You can notice how things have shifted here in the last couple of days at this workshop. We are closer, more connected, having fun while we change basic things about our picture of ourselves, the people around us, and how we relate to one another.


We get to figure out how to do this in every group we’re in—every family gathering, friends’ outing, workplace, meeting of activists, and so on. How to be yourself openly everywhere you go. 


A PERMANENT REVOLUTION


Revolutions and other attempts at changing things have happened, and there is a lot to learn from those efforts. But what has also generally happened is that, because of undischarged distress, systems have reverted to something involving an owning class and exploited classes.


What I think we have a chance to do this time is head for a permanent revolution—a chance to create a society that’s good for everyone, including all living things. That revolution is going to involve big shifts in our relationships with each other, deepening the caring, closeness, and connection that we know is part of being human. These will have to be built into any structure we create as a society. 


A lot of organizations are doing a lot of good things. And because of how zestful, intelligent, and dynamic you are, a lot of people and organizations will want you. Maybe that’s already the case. It’s great for you to be involved in other organizations. See where it is that you would like to get closer to people. It’s challenging to figure out how to do things—how to have a family or be part of a family, have friends, and do the work you want to do. You get to choose where you are going to put your energy and attention.


The RC Community is a place for you to try things out—to try and build relationships and Communities and to try out the kind of leadership that makes sense for you. As we get a chance to discharge and clear things out [reduce distress] for ourselves, we start thinking better about how to make change in the world around us. 

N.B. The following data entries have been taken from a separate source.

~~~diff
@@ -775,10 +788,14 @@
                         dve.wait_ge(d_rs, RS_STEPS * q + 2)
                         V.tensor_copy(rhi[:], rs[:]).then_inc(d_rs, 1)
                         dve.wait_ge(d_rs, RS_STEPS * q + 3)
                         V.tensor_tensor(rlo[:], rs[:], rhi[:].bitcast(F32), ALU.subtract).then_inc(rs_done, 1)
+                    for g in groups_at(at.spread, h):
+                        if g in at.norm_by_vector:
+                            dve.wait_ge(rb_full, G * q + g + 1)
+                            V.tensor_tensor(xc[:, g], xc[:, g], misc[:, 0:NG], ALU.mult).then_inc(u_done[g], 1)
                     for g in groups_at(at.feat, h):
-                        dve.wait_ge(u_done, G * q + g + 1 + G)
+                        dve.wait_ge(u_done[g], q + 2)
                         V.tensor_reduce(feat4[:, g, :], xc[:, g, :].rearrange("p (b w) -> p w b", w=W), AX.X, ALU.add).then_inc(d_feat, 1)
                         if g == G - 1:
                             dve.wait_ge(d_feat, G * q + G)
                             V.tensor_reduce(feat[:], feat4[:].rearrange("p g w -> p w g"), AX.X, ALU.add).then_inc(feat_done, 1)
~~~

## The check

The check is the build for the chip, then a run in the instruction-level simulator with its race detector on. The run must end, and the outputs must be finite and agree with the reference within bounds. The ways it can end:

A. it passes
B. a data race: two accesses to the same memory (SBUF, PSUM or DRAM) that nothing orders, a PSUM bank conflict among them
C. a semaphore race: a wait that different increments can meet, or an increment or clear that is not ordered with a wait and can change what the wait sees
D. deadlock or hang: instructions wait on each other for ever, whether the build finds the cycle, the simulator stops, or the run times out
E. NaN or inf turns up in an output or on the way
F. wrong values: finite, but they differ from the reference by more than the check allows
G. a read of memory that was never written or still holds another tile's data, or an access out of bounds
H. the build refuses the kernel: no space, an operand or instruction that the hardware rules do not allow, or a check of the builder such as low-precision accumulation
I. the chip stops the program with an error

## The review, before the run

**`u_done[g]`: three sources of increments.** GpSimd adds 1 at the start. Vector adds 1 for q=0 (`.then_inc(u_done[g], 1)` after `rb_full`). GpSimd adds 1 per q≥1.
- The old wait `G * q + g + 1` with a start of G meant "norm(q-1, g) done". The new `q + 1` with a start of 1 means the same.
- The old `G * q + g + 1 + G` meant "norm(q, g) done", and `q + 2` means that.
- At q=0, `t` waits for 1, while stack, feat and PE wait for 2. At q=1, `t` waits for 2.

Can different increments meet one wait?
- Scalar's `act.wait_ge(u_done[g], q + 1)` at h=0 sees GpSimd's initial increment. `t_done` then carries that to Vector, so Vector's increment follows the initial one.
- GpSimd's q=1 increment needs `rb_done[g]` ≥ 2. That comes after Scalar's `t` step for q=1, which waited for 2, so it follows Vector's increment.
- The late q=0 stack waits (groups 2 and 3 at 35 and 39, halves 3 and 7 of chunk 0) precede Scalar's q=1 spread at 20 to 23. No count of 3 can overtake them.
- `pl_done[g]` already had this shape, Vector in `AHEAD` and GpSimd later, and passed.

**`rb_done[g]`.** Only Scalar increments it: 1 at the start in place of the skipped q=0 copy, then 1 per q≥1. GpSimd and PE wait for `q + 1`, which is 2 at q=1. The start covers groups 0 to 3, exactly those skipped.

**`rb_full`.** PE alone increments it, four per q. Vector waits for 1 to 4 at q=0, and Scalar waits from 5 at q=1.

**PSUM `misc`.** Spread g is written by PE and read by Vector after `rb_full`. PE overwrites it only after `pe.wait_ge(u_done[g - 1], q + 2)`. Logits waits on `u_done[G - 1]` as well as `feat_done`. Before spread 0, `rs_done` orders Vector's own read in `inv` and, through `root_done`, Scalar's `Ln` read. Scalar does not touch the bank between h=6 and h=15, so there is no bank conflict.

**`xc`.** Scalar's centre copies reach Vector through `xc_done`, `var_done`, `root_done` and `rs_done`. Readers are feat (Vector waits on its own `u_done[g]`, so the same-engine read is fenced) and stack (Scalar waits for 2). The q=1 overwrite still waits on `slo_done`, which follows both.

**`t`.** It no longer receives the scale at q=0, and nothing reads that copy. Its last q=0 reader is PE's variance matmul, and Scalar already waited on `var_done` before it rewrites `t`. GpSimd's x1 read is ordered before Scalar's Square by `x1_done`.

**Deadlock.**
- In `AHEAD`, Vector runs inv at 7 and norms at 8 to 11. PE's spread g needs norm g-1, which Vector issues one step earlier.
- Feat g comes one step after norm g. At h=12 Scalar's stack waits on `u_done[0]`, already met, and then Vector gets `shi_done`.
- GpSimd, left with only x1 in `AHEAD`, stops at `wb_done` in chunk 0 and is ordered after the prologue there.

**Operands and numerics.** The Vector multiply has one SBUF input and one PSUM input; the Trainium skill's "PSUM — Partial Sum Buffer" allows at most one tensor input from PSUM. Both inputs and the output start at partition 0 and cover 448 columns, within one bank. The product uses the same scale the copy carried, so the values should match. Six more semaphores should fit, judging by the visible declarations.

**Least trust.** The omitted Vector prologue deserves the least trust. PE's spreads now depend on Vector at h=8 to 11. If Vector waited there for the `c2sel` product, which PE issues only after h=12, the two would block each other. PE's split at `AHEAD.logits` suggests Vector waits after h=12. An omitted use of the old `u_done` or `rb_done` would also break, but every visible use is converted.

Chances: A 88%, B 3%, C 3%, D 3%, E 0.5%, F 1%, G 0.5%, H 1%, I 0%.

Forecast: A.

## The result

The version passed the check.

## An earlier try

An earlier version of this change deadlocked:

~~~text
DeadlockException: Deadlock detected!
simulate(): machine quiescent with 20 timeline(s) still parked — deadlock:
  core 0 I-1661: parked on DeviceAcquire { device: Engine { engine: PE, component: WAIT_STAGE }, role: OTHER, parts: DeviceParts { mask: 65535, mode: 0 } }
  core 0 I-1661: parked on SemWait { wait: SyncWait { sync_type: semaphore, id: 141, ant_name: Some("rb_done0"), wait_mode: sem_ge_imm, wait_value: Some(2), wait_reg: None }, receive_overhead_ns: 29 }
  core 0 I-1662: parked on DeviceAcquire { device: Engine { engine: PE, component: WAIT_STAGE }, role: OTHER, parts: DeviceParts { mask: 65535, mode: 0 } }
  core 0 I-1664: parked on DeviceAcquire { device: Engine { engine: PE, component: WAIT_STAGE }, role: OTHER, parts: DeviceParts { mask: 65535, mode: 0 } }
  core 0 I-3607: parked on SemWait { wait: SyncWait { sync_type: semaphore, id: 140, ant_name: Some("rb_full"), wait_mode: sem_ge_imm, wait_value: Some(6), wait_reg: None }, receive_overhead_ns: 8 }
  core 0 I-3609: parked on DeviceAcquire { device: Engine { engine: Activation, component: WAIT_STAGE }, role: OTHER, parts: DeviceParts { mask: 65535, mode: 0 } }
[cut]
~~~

Up until now, oppressions have defined for us what our relationships and connections can look like. They have left us very limited, based on misinformation and hurt. But we know that as humans we have so much more in common than we have differences. We get to challenge the oppressions and figure out what we want our world to look like and how to be with each other. 


TO BE YOURSELF


We’ve learned a lot in the last seventy years about what is possible for us as humans. We can imagine people being thought about from the time of conception to the time of death—no matter what age they are, no matter where they were born, no matter what language they speak, no matter the color of their skin.


What I want is for you to get to be yourself as completely as you can, and to show yourself in whatever ways you can with whomever you choose. Are you willing to face anything and everything necessary to make that happen? 


We often talk about living a big life. In my mind, that big life is about living as far outside of your chronic material [distress] as you can figure out. Outside of the limitations imposed on you that took away your discharge, and where you weren’t seen as a fully powerful, zestful human. 


This is your future IRP talking now. I invite you to think about all this for yourself, discharge about it, and consider joining me and a host of others. Consider that there could be no better life than deciding to get all of your mind and humanness back for yourself and assisting other people to do the same, while making what we want in the world happen. 


We have this oppressive system. It’s falling down. It’s collapsing. This has been expected. It is harsh. It is hard. It is restimulating for everyone—and powerful, zestful you gets to decide what you want for yourself.


I can guarantee you that we’re going to live challenging, exciting lives together.